Wednesday, September 21, 2011

Handling your Golf Nerves.

Anyone who ever plays the game eventually finds themselves in a situation when their nerves inhibit their ability to pay their best. Team events, league play, business golf, even playing golf with someone you don’t know can create enough stress to alter your normal game. As you might imagine this becomes a frequent topic of discussion at the United States Golf Academy. Calls for help are often triggered by the situations I just mentioned. Here are three of the ways I suggest as a start to win the battle of the nerves.

Maintain your Balance. One of the best tips I ever heard was from a tour player who told me when the pressure was on he tried to swing the club while maintaining the feel of the ground with his feet. By focusing on his feet and how they felt on the ground, he stayed stable and under control. This stability helped him maintain a proper speed and tempo. How many times has someone told you to slow down? It is really bad advice as the last thing we want is to sacrifice speed because of a lack of balance. By definition a balanced swing leads to proper tempo and that will often solve the problem. If not….

Swing Both Hands Together. Many players find when the pressure is on that their dominant hand over-powers the other. Instead of swinging the club, they try to hit the ball. Without a swing to guide and control the club this hitting action creates a number of problems. The idea of hitting at the ball is difficult because golf clubs are built and work best when they are used with a swinging action. That is why they have flexible shafts. If they were to be used with a hitting action the shafts would be much more rigid. The solution is to make a conscious effort to swing both hands together. You will find this smoothes out the swing giving you improved control over the club.
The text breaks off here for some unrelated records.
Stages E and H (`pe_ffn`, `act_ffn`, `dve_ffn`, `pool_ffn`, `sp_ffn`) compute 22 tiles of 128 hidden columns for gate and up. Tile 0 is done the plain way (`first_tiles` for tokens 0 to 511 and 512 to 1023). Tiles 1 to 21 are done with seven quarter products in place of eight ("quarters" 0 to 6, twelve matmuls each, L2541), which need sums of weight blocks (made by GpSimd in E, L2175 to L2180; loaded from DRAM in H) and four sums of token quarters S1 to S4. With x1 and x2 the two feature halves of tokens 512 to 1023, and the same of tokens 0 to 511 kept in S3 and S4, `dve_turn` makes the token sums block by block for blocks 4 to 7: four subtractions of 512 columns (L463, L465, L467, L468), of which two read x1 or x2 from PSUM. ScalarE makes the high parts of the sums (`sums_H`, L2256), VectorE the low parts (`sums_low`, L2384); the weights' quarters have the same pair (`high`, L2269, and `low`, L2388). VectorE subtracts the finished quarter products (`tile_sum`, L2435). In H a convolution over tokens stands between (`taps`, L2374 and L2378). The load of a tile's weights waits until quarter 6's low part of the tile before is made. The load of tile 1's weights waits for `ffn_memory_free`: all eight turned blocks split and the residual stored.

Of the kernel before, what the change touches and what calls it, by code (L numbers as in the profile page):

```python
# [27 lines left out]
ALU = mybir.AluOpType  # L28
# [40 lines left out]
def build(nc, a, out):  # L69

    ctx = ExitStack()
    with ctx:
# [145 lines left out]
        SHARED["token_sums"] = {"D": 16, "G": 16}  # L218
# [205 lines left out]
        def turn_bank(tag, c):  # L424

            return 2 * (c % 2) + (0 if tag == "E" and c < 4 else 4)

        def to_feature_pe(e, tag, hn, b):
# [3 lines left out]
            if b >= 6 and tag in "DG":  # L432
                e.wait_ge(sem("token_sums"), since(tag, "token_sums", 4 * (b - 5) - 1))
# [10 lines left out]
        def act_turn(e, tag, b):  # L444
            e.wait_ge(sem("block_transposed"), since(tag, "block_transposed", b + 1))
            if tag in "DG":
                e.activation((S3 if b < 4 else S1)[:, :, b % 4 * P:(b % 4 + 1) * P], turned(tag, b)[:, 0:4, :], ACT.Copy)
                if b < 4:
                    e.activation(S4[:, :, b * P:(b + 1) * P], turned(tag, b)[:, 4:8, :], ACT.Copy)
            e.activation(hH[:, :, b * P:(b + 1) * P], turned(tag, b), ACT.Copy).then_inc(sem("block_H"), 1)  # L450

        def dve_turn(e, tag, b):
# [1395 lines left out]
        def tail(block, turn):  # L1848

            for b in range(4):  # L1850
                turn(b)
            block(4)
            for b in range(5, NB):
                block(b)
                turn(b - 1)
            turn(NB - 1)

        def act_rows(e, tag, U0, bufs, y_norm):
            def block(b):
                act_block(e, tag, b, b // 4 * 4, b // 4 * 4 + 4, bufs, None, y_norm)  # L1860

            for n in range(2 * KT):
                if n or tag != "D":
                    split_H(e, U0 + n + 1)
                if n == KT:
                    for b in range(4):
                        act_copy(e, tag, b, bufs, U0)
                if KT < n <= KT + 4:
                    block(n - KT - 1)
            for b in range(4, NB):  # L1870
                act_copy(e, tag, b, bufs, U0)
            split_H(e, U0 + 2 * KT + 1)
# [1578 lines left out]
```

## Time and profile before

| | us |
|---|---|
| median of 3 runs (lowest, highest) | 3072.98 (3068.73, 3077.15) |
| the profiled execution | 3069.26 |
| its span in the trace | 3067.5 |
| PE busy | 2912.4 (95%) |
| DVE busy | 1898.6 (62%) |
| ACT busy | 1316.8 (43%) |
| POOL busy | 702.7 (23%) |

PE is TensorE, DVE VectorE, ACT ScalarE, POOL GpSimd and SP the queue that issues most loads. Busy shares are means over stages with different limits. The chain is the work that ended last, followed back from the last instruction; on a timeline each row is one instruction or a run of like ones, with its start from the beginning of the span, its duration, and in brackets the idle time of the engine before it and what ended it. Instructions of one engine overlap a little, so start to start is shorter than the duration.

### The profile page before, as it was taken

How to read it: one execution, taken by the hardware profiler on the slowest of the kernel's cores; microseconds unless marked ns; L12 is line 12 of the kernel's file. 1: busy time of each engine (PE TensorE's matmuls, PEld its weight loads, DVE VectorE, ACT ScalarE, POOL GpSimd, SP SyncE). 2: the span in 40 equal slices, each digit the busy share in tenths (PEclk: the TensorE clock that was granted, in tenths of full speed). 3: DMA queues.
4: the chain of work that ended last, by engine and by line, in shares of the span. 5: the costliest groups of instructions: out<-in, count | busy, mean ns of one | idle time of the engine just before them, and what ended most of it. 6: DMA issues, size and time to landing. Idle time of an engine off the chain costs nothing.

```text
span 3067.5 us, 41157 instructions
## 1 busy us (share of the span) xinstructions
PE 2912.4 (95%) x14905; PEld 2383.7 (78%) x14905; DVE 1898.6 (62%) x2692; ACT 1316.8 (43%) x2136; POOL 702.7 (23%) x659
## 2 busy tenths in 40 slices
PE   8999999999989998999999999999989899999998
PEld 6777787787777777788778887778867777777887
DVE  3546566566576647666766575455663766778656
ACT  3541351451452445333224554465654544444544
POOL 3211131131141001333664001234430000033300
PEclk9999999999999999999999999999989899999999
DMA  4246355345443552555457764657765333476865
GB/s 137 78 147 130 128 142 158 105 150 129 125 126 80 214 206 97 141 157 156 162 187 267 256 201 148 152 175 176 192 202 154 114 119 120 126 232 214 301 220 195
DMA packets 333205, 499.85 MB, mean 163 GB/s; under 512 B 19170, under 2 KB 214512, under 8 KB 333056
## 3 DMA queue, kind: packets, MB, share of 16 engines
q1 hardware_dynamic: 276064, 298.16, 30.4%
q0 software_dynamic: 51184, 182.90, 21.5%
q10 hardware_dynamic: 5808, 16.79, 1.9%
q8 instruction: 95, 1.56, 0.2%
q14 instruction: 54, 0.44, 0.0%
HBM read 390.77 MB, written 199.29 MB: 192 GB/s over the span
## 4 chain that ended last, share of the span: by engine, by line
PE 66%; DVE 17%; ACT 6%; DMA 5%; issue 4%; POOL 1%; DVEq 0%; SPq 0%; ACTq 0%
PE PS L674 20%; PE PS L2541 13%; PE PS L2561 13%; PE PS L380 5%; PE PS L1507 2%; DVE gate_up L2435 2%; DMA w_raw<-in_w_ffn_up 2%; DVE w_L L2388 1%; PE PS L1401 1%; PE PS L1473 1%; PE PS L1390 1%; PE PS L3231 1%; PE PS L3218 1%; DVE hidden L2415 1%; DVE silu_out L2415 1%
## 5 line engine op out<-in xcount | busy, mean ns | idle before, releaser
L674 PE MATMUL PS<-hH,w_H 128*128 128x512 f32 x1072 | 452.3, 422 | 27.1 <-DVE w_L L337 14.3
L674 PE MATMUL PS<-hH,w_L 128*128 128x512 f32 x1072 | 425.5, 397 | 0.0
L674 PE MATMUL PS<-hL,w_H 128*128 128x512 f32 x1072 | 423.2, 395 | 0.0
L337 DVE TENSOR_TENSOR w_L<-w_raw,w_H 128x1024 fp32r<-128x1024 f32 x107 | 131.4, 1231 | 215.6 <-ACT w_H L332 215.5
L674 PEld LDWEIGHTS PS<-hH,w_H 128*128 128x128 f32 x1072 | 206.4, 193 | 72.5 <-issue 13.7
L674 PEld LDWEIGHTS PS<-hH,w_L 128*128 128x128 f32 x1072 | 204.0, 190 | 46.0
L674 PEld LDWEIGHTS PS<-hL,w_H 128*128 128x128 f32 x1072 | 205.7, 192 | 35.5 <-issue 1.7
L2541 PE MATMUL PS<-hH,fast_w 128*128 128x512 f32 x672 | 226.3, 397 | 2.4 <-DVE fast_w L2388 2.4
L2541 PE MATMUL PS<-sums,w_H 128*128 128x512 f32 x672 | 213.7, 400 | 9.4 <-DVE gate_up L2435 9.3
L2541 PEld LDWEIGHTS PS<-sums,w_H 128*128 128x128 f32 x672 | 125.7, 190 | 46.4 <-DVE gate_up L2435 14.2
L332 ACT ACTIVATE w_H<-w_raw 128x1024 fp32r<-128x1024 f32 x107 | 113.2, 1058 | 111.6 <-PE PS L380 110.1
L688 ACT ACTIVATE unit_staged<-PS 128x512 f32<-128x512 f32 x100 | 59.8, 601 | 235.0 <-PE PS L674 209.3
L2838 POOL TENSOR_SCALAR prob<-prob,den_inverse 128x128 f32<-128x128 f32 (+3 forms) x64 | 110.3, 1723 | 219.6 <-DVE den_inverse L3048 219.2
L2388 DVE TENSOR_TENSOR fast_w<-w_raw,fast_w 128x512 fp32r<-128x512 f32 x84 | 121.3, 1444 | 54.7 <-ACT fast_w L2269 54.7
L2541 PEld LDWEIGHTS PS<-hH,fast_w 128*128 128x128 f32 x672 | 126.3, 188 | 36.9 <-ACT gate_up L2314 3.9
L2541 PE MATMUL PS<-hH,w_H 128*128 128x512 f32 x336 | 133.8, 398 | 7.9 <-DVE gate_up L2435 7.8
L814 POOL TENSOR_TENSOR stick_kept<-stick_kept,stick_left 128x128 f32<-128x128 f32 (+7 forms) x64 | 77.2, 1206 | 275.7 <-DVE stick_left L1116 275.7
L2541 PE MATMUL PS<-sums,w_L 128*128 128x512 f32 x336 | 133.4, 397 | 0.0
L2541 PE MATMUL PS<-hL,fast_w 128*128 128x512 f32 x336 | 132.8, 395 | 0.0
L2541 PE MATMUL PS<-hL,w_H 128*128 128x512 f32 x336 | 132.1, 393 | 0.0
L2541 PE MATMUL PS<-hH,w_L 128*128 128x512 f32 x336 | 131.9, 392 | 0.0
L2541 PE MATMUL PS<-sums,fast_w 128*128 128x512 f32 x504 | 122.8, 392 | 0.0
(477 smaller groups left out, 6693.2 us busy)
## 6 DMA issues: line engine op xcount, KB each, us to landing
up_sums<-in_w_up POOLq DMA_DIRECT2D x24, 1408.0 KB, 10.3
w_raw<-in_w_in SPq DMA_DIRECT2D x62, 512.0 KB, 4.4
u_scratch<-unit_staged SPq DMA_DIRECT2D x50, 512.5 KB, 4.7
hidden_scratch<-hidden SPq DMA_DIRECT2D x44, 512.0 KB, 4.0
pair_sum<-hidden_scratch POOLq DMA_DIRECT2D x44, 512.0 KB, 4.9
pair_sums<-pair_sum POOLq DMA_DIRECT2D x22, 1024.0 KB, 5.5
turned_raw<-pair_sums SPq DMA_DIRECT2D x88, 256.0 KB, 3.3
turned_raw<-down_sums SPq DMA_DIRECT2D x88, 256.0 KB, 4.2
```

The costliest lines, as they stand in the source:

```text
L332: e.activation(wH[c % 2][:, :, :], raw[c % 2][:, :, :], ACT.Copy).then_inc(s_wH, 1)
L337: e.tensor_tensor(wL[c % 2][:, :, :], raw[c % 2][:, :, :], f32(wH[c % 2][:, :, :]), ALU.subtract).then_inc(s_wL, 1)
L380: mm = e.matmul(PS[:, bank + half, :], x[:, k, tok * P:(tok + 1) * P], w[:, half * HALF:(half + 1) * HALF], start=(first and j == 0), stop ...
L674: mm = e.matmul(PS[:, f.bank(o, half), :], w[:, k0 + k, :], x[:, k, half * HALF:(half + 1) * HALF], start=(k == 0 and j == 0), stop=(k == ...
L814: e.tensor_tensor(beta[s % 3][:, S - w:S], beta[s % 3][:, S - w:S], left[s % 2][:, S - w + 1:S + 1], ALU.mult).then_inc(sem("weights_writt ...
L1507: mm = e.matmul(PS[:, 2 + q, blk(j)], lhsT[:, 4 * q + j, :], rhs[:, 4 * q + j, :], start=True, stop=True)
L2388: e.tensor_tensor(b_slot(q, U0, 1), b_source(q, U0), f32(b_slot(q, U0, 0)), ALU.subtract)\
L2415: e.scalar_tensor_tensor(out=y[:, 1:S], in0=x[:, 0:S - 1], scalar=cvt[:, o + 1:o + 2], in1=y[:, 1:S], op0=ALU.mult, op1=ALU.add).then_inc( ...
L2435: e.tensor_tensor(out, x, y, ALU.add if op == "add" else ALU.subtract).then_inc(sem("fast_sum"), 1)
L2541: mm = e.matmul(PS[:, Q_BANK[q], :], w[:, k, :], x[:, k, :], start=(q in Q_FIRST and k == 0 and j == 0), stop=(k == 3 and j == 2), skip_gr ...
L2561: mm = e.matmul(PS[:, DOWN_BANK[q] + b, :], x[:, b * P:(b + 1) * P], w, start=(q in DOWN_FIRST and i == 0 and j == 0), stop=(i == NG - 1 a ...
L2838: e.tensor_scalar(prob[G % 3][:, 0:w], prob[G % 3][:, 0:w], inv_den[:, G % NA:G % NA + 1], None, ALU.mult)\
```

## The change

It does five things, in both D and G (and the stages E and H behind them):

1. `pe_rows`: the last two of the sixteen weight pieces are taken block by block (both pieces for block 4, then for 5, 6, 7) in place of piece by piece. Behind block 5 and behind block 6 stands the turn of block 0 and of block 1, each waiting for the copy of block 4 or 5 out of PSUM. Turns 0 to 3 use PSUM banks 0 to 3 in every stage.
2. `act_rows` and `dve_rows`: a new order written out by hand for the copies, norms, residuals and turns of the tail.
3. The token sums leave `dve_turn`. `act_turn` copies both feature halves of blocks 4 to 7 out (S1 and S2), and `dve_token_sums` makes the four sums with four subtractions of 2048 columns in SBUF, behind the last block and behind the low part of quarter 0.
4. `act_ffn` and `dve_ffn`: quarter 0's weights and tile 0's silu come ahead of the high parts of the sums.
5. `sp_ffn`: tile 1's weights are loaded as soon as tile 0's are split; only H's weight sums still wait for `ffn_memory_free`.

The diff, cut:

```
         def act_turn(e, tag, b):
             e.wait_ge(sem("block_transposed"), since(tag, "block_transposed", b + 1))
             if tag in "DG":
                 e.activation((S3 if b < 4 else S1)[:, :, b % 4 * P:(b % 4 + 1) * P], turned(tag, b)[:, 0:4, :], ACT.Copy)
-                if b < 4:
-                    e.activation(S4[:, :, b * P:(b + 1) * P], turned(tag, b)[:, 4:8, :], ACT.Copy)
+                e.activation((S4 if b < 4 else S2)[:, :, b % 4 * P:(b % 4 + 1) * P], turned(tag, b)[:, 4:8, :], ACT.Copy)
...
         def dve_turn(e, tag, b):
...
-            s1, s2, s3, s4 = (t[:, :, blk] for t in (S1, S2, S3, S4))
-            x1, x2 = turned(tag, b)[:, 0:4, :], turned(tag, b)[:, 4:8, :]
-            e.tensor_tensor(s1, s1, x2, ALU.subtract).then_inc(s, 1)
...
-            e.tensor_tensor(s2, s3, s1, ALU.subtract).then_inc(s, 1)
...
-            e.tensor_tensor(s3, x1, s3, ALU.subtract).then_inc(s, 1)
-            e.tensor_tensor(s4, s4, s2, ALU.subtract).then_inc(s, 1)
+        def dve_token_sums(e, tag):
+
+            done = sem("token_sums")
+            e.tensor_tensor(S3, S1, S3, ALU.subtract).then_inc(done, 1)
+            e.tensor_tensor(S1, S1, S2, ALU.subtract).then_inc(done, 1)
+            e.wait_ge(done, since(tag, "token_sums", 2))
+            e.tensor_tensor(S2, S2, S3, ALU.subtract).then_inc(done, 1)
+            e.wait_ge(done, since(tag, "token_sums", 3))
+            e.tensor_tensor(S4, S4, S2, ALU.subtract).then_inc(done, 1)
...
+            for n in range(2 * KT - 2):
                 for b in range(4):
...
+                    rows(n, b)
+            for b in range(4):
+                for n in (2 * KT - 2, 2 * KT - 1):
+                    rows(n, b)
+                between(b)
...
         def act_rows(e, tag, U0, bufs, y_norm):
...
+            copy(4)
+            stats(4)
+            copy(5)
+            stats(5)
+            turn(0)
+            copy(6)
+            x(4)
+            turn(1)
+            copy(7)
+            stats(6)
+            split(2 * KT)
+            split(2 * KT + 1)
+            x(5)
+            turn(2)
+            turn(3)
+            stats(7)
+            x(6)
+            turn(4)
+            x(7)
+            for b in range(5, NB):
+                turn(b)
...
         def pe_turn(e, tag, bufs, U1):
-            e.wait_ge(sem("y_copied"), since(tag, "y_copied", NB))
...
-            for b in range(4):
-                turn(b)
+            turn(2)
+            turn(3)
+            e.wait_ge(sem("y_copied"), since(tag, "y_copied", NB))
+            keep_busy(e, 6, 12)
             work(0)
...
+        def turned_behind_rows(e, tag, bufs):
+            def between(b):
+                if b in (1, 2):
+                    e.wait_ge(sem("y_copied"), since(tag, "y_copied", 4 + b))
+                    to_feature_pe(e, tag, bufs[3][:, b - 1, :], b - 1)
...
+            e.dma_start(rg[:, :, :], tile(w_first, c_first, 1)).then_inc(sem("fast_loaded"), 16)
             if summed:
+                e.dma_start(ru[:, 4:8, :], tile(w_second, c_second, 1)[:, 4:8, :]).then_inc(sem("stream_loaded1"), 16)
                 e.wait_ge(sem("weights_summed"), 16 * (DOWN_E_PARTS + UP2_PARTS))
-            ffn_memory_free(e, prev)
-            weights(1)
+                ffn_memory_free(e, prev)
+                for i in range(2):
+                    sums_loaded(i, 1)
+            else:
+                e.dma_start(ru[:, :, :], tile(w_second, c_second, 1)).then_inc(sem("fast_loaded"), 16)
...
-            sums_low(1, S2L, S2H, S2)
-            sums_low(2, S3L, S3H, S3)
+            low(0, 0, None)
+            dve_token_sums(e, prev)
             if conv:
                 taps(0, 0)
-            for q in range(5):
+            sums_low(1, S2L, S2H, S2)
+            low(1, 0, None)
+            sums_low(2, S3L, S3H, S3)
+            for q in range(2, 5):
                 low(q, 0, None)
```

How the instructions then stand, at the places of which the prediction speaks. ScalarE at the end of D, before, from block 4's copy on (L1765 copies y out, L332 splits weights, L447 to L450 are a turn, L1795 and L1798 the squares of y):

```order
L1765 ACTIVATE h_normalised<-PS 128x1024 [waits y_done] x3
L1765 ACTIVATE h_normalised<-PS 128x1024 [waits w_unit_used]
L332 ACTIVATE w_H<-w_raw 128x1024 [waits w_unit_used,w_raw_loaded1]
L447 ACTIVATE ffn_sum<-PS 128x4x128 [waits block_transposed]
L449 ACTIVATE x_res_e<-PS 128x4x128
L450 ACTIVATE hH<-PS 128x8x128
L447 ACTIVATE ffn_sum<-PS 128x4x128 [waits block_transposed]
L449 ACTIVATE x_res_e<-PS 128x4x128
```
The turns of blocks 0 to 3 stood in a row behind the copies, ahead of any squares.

Swing Past the Ball. When a golfer gets nervous they often become so focused on striking the golf ball they literally stop or slow their swing as the club reaches the ball. Again, the golf clubs are not built to perform this way. Because of the flexibility of the shaft, when the club slows or stops abruptly it becomes unstable and the shaft bends in such a way that solid contact with the ball is difficult. The thought of swinging past the ball keeps the club moving through impact allowing the shaft to do what it was built to do.

The next time you play a round of golf try to implement these three suggestions into your game. Stay grounded, swing both hands together and swing the club past the ball, not at the ball. This has been a successful formula for a number for great players and I am sure you will find it works well for you.